TERF'S
Photo: Toby Melville/Reuters

Thousands of working‑class girls were raped, trafficked and terrorised in grooming scandals across Rotherham, Rochdale and Telford, as police, councils and social services looked the other way. Now, as a new inquiry reopens those failures, a viral post is asking an awkward question of some of Britain's best‑known feminists: why weren't you louder for these girls?

The post, circulating widely on social media in the wake of a new crowdfunded inquiry into grooming gang abuse, asks why a movement that campaigns loudly on rape culture, Page Three and lads' mags has been largely quiet on one of the worst child protection failures in British history. It is a hook, not a verdict. But the question itself has real weight, and the victims at the centre of this story deserve it to be examined honestly.

What Happened To These Girls

From the late 1980s until 2013, group-based child sexual exploitation affected an estimated 1,400 girls, generally from care home backgrounds, in the town of Rotherham, South Yorkshire. Similar networks were later identified in Rochdale, Telford, Oxford, Oldham and elsewhere.

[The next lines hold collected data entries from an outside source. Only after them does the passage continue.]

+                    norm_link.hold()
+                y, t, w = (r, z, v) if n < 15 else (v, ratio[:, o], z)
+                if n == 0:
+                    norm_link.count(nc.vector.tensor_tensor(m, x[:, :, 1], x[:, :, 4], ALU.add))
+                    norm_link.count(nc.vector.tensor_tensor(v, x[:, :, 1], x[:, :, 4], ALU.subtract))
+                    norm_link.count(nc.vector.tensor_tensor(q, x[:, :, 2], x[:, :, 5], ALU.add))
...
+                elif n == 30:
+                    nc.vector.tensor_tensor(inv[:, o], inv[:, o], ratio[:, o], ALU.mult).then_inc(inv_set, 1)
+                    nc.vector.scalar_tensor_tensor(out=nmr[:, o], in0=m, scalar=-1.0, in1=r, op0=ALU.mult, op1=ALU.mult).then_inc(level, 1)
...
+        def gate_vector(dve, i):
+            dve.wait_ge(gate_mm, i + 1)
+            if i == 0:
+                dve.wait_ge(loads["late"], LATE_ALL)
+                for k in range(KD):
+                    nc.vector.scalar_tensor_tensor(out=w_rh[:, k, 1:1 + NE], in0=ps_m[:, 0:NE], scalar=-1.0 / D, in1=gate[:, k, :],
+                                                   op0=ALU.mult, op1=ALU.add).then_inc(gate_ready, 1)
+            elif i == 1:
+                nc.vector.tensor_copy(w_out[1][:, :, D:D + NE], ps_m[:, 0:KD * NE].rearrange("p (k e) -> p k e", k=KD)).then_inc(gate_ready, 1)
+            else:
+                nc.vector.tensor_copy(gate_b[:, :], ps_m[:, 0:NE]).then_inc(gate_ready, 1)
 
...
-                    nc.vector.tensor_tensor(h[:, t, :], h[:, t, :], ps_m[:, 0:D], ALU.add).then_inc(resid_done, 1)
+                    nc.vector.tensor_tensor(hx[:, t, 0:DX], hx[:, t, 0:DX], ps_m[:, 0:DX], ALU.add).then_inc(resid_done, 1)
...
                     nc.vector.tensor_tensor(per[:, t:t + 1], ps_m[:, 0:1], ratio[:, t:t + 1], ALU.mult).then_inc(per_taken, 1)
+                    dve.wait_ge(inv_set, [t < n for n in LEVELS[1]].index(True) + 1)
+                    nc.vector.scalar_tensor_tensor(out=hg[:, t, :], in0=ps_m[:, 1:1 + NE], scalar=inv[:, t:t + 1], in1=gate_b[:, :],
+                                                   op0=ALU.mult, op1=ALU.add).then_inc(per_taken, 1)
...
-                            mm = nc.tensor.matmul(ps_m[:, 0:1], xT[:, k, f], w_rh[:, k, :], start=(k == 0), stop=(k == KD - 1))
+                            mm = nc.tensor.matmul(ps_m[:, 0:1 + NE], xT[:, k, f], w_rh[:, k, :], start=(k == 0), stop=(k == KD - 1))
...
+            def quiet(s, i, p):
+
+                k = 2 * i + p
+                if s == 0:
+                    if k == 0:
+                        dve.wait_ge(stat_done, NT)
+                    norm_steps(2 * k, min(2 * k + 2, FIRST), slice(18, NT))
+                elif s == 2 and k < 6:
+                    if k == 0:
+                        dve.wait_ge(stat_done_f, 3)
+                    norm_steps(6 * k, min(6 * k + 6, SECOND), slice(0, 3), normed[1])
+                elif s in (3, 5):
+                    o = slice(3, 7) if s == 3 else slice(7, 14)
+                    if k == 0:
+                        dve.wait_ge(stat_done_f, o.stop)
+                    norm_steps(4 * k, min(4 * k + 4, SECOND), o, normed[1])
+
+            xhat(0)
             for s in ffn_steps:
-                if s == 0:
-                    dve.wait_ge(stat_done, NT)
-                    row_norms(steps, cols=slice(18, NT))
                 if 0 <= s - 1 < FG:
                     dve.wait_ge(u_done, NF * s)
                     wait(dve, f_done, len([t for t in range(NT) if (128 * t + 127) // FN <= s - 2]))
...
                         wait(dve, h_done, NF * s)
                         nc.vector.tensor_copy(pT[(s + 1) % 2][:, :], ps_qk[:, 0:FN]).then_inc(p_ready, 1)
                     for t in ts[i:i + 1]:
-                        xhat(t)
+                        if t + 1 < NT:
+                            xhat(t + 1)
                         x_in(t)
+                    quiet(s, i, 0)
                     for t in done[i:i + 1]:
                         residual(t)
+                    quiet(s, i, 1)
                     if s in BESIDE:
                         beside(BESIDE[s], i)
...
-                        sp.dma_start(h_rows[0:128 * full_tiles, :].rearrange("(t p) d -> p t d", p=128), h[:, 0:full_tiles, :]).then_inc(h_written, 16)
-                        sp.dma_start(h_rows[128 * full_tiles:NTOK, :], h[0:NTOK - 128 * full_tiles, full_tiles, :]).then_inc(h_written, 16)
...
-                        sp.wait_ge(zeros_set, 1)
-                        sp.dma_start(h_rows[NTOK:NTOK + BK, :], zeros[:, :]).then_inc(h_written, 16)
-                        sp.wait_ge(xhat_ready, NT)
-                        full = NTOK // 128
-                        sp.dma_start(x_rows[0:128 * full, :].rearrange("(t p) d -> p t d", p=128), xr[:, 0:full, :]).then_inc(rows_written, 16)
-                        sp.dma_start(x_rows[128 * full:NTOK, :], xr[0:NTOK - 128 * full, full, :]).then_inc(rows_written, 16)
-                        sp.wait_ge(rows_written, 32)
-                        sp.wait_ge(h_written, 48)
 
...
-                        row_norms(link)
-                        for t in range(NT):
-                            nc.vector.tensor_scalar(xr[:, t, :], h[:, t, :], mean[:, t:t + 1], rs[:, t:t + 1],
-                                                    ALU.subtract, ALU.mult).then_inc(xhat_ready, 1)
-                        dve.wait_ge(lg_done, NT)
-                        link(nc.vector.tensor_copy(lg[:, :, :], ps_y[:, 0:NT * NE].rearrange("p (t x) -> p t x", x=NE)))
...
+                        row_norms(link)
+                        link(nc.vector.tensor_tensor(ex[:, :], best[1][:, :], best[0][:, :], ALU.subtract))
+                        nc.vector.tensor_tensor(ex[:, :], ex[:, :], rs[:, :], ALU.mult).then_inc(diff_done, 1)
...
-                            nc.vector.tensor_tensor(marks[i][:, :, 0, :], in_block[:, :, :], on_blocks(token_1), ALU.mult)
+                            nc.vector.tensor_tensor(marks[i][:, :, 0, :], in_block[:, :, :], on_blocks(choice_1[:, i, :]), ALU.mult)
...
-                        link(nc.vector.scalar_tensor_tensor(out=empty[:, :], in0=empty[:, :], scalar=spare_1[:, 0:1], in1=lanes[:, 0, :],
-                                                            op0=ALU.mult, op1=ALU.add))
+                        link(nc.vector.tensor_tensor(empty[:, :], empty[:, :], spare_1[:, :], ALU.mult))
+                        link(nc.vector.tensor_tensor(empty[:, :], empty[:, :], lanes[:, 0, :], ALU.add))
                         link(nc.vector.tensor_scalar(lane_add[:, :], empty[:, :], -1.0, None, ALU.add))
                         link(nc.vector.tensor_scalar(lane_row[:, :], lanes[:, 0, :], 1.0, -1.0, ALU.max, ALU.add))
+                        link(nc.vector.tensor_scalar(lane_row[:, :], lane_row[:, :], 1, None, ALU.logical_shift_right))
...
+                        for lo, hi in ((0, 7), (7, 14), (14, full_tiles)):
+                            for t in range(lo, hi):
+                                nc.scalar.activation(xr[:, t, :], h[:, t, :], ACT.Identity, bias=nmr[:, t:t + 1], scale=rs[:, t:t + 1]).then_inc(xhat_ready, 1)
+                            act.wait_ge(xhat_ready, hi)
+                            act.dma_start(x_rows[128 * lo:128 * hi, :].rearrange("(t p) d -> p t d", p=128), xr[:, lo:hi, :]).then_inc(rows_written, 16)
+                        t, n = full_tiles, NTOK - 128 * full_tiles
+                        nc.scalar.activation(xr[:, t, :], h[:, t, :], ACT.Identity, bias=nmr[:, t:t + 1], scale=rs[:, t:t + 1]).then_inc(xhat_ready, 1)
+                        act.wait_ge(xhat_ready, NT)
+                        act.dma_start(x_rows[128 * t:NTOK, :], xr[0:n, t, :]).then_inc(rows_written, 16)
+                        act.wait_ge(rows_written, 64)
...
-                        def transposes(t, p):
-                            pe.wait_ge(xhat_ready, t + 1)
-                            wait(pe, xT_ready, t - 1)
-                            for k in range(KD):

The 2014 Jay Report, which first brought the scale of Rotherham's abuse to national attention, described children being 'raped by multiple perpetrators, trafficked to other towns and cities in the north of England, abducted, beaten and intimidated.' Girls as young as 11 were raped by large numbers of perpetrators. Some were doused in petrol and threatened with being set alight.

The failure to address the abuse was attributed to a combination of factors, including fear that the perpetrators' ethnicity would trigger allegations of racism, sexist and classist attitudes toward the mostly working‑class victims and a desire to protect the town's reputation. The girls were not believed. In some cases, they were arrested.

The Feminists Who Did Speak Out

The narrative that feminism as a whole stayed silent does not hold up to scrutiny. Julie Bindel published her first investigation into grooming gangs in 2007 and was subsequently added to an Islamophobia Watch website for doing so. She has been writing and broadcasting on the subject ever since, including a 2026 podcast series in which a survivor, Fiona, spoke about her exploitation in Bradford and the institutions that failed to intervene.

Ayaan Hirsi Ali, author and activist, also highlighted the grooming gangs scandal as early as 2021 in her book Prey, and has spoken about how the abuse of working‑class girls was dismissed in language that mirrored the dismissal of Muslim women's abuse in the Netherlands, 'they're slags,' 'white trash.'

Both women faced professional reputational risk for raising their voices. Both raised them anyway.

The Silence That Is Harder to Explain

The Silence That Is Harder To Explain

Ayaan Hirsi Ali, writing in The Free Press this week following the publication of the new Rape Gang Inquiry Report by Rupert Lowe MP, said the scandal 'should have summoned the full ferocity of the UK's feminist tradition,' but instead the dominant institutions of gender equality 'mostly responded with caution, euphemism, and procedural language where plain moral speech was required.'

Rape Crisis England & Wales did respond to the new inquiry report, commending the courage of survivors but adding it was 'unhelpful and irresponsible to attribute sexual violence and abuse perpetration uniquely to specific races, ethnicities or religions.' Critics argue that framing institutional concern around ethnicity data, rather than leading with condemnation of the abuse itself, is the kind of deflection the viral post is pointing at.

The inquiry that prompted this renewed debate is a statutory independent inquiry, established under the Inquiries Act 2005 and set up following Baroness Louise Casey's 2025 national audit, which found serious and repeated failures to protect children from organised sexual abuse. It is now under way, with national accountability hearings due before the end of this year.

The girls at the centre of this story are not a culture war. They are the reason this conversation must continue, clearly and honestly.